In this phase, our team works directly with the Legal Department to review the identified gaps and translate them into updated clauses, playbook positions, and template language. Legal leads the drafting, while we support with structure, market-tested language, and issue spotting. Where needed, we also bring in IT or Information Security to define the technical guardrails that the legal language needs to reflect, for example, what qualifies as an approved enterprise AI tool versus an unapproved public tool.
The focus is to make the documents usable in practice, not just technically correct on paper. Depending on the document, this may include:
defining AI and generative AI clearly
restricting the use of company or customer data for model training
adding approval and disclosure requirements
clarifying ownership of AI-assisted outputs and related IP
introducing human-review and non-reliance language where appropriate
strengthening vendor security, audit, and incident obligations
Rather than treating this as a one-time redline exercise, we help Legal build a repeatable drafting foundation that can be used across future negotiations and policy updates.
Output: a rolling library of approved, AI-ready templates, fallback clauses, and policy language.
Phase 3: Staggered Rollout & Targeted Training
We do not recommend waiting until every document is complete before starting implementation. That often delays adoption and creates unnecessary bottlenecks.
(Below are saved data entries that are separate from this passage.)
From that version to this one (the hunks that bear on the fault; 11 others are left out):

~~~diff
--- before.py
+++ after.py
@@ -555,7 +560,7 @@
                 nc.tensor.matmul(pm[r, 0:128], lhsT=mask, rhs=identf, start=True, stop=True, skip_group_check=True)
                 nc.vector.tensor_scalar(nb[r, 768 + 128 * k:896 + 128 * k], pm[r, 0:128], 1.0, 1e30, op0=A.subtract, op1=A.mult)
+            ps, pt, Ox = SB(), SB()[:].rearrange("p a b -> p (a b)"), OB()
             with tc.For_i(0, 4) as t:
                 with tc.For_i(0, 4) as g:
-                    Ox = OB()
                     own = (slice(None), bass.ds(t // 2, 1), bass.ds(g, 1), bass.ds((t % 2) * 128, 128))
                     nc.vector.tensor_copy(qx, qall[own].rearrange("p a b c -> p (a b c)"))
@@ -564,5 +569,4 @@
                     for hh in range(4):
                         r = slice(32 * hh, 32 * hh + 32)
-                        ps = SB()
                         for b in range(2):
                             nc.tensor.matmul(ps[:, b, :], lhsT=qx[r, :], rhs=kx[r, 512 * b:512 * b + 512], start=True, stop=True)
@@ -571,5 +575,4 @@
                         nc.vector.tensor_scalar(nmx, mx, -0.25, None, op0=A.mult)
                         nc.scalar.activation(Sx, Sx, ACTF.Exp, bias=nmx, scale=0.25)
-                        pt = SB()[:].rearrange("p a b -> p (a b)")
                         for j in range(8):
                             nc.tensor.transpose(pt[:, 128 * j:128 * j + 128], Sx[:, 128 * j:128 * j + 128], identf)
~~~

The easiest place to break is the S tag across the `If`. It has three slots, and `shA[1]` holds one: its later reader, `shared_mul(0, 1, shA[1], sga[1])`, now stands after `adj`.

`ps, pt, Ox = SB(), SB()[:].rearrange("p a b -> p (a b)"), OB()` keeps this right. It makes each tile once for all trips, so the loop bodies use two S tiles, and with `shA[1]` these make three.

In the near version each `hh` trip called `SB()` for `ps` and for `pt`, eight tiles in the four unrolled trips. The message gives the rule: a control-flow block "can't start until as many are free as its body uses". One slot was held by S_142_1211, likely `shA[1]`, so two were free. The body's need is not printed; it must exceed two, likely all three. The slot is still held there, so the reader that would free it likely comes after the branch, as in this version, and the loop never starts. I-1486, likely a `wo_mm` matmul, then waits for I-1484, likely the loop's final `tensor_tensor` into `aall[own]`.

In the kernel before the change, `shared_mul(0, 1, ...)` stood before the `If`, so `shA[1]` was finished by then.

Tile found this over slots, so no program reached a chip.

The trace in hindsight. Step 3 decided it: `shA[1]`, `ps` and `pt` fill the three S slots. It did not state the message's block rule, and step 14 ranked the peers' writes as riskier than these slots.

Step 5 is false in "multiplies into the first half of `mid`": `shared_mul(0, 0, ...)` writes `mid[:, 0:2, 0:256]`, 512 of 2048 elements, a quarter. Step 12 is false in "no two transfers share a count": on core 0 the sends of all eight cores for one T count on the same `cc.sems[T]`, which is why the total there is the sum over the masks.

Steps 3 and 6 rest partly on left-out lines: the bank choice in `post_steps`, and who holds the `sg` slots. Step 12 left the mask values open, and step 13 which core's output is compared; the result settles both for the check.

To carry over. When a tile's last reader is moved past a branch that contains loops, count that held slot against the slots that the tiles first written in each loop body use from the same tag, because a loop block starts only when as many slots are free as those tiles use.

Instead, we use a staggered rollout model. As soon as a document set is finalized, it is deployed to the relevant function with focused training tailored to that team’s day-to-day decisions.
This makes the program more practical and more likely to stick. Different teams need different guidance:
Procurement needs to know how to identify data-use and model-training clauses in vendor contracts, and when to require the AI addendum.
HR and Operations need clear rules on acceptable employee use, especially around shadow AI and sensitive internal information.
Sales and Commercial teams need a simple way to explain the company’s AI posture to customers and to know when Legal needs to be pulled into a negotiation.
Engineering and IT need clarity on approved tools, technical controls, and how legal commitments translate into operational requirements.
This phase is where the work becomes real for the business. The goal is not just to update documents, but to embed the new standards into frontline decisions.
Output: updated documents in active use, with role-specific training that enables each function to apply them confidently and consistently.
Phase 4: Continuous Governance
AI risk is not static, and the legal framework cannot be static either.
The final phase establishes a governance loop to keep the program current as technology, regulation, and business use cases evolve. In practice, this means Legal maintains ownership of the clause library and template set, reviews them on a regular cadence, and updates them as new issues emerge. Functional teams then refresh their guidance and training to stay aligned.
This governance layer is important for two reasons. First, it prevents the organization from slipping back into fragmented, inconsistent language across contracts and policies. Second, it gives leadership a durable mechanism to demonstrate that AI risk is being actively managed rather than handled ad hoc.
Output: an operating model for ongoing maintenance, including periodic template review, targeted policy refreshes, and function-specific training updates.
The Results
This approach is effective because it mirrors how organizations actually absorb change. It starts by creating transparency on where the risks are, then moves quickly into practical legal updates, and finally ensures those updates are adopted by the teams that use them every day.
By the end of the process, apart from "updated contracts," our client typically had three things they did not have at the start:
Visibility into where AI-related exposure exists across contracts and policies
Control through updated legal language and clear decision rules
Sustainability through a governance model that can keep pace with future AI developments
In other words, the outcome is a workable enterprise approach to managing AI risk in a way that is legally sound, operationally realistic, and credible to regulators, customers, and the board.